4. What is the correct term for packaged applications that are shipped with all needed libraries and dependencies, and allows the application to run in isolation?
- Rollback
- Secondary instance
- Containers (CORRECT)
- Disk Image
Great job! Containerization ensures that our software runs the same way every time.
5. Using a large variety of containerized applications can get complicated and messy. What are some important tips for solving problems when using containers? (Select all that apply)
- Use extensive logging in all parts (CORRECT)
- Reduce the number of containers
- Reuse container configurations
- Use test instances (CORRECT)
By ensuring we have the right logs in the right places, we can quickly identify where problems are occurring and address them efficiently.
Testing and retesting our configuration at every opportunity is key to making sure everything is working properly and preventing future issues.
6. Which of the following is a valid method of troubleshooting a cloud service? (Select all that apply)
- Physically inspect the machine’s connections.
- Power cycle the hardware
- Run a test VM in a test environment (CORRECT)
- Call the service provider (CORRECT)
Testing through software is indeed the best approach in the cloud, as it allows for automation and consistency in verifying that everything works as expected.
One of the key benefits of running services in the Cloud is that you’re not responsible for everything! Cloud providers offer various levels of support, allowing you to focus on your core operations while they handle much of the infrastructure and maintenance.
7. When troubleshooting, what is it called when an error or failure occurs, and the service is downgraded to a previous working version?
- Reinstall
- Rollback (CORRECT)
- Restore
- Redo
Great work! Rollback is the process of restoring a database or program to a previously defined state, usually to recover from an error.
8. Which of the following are important aspects of disaster recovery? (Select all that apply)
- Having multiple points of redundancy (CORRECT)
- Having a well-documented disaster recovery plan (CORRECT)
- Having automatic backups (CORRECT)
- Eliminating failure in the first place
Implementing multiple forms of redundancy and failover minimizes the impact of failures, ensuring continued operation even in challenging situations.
To get things up and running quickly, having a detailed plan in place is essential for swift and efficient recovery.
Automatic backups simplify the recovery process, making it easier to restore services without delays or manual intervention.
CONCLUSION – Configuration management and monitoring
This module has indeed provided a thorough understanding of cloud services and their diverse functionalities, including SaaS, PaaS, and IaaS. You’ve learned about scaling techniques, such as horizontal vs. vertical scaling, as well as automatic vs. manual scaling, helping you choose the best approach for your specific needs.
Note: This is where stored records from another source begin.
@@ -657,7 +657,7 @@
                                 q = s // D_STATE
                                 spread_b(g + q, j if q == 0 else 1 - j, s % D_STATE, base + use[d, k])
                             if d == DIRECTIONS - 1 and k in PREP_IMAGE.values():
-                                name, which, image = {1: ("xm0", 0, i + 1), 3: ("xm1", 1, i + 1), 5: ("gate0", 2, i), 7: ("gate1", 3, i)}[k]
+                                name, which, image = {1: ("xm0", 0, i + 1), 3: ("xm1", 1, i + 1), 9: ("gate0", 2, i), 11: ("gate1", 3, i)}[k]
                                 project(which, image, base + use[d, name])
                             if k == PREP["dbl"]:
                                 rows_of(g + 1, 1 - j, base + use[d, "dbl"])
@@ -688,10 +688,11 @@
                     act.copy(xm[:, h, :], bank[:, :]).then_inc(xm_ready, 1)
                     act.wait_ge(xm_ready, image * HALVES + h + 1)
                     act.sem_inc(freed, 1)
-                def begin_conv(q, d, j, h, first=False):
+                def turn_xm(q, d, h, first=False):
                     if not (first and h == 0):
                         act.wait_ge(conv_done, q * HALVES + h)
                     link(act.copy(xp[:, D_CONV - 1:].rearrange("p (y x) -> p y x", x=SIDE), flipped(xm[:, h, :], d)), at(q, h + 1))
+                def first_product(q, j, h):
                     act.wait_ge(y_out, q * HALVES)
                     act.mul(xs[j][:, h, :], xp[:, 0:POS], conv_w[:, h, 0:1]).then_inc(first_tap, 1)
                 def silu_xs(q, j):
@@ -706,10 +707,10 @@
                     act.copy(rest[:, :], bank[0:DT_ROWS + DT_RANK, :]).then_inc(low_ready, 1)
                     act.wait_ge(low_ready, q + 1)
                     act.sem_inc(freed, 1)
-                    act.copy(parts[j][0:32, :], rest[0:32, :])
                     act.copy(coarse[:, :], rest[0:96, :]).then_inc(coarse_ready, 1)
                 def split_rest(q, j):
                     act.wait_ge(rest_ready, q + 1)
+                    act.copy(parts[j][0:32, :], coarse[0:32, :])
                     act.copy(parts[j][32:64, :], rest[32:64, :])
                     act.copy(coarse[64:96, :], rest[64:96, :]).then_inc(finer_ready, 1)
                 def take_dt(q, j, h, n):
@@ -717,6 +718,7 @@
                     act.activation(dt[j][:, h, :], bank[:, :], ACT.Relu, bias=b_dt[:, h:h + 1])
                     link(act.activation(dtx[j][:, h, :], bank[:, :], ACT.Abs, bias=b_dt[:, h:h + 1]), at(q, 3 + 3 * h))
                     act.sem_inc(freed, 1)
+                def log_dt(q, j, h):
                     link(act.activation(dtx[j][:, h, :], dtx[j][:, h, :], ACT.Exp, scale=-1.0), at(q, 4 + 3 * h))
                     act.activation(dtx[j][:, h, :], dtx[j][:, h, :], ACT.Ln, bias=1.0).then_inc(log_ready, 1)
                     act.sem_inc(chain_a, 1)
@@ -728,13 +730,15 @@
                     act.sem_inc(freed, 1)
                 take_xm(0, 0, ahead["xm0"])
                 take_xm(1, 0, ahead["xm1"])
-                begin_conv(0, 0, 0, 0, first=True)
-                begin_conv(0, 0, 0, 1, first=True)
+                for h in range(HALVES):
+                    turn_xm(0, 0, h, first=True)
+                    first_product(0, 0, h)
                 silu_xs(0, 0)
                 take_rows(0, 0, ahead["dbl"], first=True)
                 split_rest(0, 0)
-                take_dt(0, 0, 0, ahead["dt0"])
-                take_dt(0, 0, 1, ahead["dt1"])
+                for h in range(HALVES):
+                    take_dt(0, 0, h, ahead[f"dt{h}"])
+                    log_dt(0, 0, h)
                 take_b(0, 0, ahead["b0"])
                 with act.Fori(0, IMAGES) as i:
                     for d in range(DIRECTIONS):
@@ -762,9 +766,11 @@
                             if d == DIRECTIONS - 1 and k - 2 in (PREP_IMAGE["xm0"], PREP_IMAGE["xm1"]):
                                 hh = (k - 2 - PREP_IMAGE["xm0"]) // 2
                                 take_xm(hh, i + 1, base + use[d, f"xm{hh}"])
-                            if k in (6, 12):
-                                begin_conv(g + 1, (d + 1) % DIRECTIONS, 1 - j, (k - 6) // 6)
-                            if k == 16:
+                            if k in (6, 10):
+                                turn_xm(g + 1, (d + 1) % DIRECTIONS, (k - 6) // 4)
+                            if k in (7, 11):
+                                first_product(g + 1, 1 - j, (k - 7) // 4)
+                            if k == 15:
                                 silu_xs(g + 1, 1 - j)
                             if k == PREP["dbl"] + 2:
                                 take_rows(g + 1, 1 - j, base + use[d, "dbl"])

You’ve gained insight into the varying levels of control provided by different cloud service models, which will guide your decision-making for business requirements.
Additionally, you now have a solid understanding of migration strategies, including lift-and-shift approaches, for transitioning businesses to the cloud. The module has also equipped you with practical skills for managing cloud instances, such as selecting regions and customizing virtual machines for scalable deployments. You’ve explored the automation of cloud deployments, covering critical concepts like load balancing, autoscaling, orchestration, and infrastructure as code (IaC).
With the knowledge and skills you’ve gained from this module, you are now well-prepared to leverage cloud services to enhance scalability, efficiency, and automation in your business operations.